Sugar Labs
- Formation: May 15, 2008; 18 years ago
- Type: NGO and Non profit organization
- Purpose: Educational
- Headquarters: Boston, Massachusetts, USA
- Region served: Worldwide
- Members: Contributors approved via community consensus
- President: Walter Bender
- Staff: 0
- Volunteers: 100+
- Website: www.sugarlabs.org

= Sugar Labs =

Community-run software project

Sugar Labs is a community-run software project whose mission is to produce, distribute, and support the use of Sugar, an open source desktop environment and learning platform. Sugar Labs was initially established as a member project of the Software Freedom Conservancy, an umbrella organization for free software projects, but in 2021, it became an independent 501(c)(3) organization.

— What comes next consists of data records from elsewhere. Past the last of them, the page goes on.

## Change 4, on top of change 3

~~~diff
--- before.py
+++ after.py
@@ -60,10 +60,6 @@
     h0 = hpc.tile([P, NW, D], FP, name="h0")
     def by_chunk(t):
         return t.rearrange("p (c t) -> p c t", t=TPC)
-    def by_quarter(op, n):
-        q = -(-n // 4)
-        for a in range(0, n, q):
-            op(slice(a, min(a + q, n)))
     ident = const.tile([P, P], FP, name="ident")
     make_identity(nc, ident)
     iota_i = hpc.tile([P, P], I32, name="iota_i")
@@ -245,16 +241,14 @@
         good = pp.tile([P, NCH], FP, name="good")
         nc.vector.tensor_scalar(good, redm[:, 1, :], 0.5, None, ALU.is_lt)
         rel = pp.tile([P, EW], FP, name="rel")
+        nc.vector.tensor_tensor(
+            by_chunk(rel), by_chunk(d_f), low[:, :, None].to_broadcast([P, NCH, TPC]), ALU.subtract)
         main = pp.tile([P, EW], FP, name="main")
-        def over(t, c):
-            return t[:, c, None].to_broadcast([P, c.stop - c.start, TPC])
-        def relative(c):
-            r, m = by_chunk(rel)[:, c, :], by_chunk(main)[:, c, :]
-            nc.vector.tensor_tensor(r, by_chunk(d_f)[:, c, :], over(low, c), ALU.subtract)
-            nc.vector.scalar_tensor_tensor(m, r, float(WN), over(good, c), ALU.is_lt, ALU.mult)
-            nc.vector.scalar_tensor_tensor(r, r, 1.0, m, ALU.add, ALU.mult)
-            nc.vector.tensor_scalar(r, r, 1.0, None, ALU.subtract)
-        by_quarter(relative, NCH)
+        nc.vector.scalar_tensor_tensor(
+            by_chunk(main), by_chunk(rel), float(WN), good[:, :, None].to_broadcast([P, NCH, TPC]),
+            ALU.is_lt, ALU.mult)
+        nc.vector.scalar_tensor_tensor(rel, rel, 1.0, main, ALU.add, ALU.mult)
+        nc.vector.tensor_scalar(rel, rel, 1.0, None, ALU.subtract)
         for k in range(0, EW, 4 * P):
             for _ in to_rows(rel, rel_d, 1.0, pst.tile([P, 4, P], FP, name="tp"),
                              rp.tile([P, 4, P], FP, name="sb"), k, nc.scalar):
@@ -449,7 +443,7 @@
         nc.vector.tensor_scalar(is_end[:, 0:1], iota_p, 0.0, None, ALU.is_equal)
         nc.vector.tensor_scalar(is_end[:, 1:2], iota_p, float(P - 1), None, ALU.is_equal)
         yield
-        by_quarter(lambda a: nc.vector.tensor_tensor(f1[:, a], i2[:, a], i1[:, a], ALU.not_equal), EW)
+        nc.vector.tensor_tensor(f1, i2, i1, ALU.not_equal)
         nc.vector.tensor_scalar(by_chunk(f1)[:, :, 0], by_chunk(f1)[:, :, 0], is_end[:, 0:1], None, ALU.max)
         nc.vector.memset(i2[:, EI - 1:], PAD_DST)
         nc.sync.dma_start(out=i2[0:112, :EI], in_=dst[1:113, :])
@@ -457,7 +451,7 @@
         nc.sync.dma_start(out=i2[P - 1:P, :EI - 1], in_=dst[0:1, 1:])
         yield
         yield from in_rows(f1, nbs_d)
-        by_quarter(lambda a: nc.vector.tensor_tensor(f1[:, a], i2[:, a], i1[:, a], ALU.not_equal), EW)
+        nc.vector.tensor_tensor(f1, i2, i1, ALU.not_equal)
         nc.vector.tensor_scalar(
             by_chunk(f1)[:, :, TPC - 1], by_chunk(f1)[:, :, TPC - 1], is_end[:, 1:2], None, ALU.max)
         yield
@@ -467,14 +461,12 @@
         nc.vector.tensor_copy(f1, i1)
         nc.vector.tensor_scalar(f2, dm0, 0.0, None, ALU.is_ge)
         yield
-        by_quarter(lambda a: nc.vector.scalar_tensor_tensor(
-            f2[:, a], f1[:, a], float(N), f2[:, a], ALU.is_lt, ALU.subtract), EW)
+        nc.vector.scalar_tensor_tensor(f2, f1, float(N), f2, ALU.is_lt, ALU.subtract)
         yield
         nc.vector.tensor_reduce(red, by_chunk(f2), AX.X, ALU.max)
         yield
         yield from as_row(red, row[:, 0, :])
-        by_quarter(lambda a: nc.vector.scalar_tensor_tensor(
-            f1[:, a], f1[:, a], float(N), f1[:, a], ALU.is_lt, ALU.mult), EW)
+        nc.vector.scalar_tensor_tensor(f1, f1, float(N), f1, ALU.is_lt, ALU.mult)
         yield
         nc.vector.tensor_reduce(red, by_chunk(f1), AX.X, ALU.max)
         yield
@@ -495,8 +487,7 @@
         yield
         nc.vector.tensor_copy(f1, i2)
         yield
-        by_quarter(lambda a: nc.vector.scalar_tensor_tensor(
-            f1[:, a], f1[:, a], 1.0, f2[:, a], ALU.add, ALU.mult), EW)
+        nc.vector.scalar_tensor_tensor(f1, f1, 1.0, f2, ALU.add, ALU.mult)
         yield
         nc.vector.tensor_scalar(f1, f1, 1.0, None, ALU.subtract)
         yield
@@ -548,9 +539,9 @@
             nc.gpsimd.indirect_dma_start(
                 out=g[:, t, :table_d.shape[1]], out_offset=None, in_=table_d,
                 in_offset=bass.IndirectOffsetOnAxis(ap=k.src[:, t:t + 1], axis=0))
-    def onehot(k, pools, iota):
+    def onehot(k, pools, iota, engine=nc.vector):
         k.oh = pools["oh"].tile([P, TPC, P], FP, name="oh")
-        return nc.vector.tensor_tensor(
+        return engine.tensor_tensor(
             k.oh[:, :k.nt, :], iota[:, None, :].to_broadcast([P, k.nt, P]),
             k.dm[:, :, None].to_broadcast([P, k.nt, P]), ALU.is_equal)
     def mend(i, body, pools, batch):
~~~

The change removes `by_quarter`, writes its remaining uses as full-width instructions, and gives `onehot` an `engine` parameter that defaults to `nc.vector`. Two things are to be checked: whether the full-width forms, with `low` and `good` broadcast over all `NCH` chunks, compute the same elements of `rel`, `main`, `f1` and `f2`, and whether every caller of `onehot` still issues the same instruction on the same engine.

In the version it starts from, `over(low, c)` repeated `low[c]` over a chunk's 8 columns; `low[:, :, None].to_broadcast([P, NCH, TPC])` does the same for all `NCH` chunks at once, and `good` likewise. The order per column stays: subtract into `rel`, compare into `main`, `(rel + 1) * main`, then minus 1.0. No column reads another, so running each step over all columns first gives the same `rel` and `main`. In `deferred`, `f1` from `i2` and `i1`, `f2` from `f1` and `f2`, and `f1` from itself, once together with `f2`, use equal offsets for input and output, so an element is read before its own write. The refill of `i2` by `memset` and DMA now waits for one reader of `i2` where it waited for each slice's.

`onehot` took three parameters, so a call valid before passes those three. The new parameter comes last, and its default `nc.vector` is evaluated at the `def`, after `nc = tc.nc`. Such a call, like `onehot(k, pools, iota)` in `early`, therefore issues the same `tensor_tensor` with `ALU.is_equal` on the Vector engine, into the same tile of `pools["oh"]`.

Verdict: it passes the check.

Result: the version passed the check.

About every six months, the Sugar Labs community releases a new version of the Sugar software. The most recent stable release is available as a Fedora Linux spin. Through on-going support from Nexcopy's RecycleUSB program, Sugar Labs provides Sugar on a Stick to elementary schools.

The Sugar Labs community participates in events for teachers, students, and software developers interested in the Sugar software, such as the Montevideo Youth Summit and Turtle Art Day.

Sugar Labs has participated in Google Code-in, which served as an outlet for young programmers. Sugar Labs is a long-time participant in Google Summer of Code.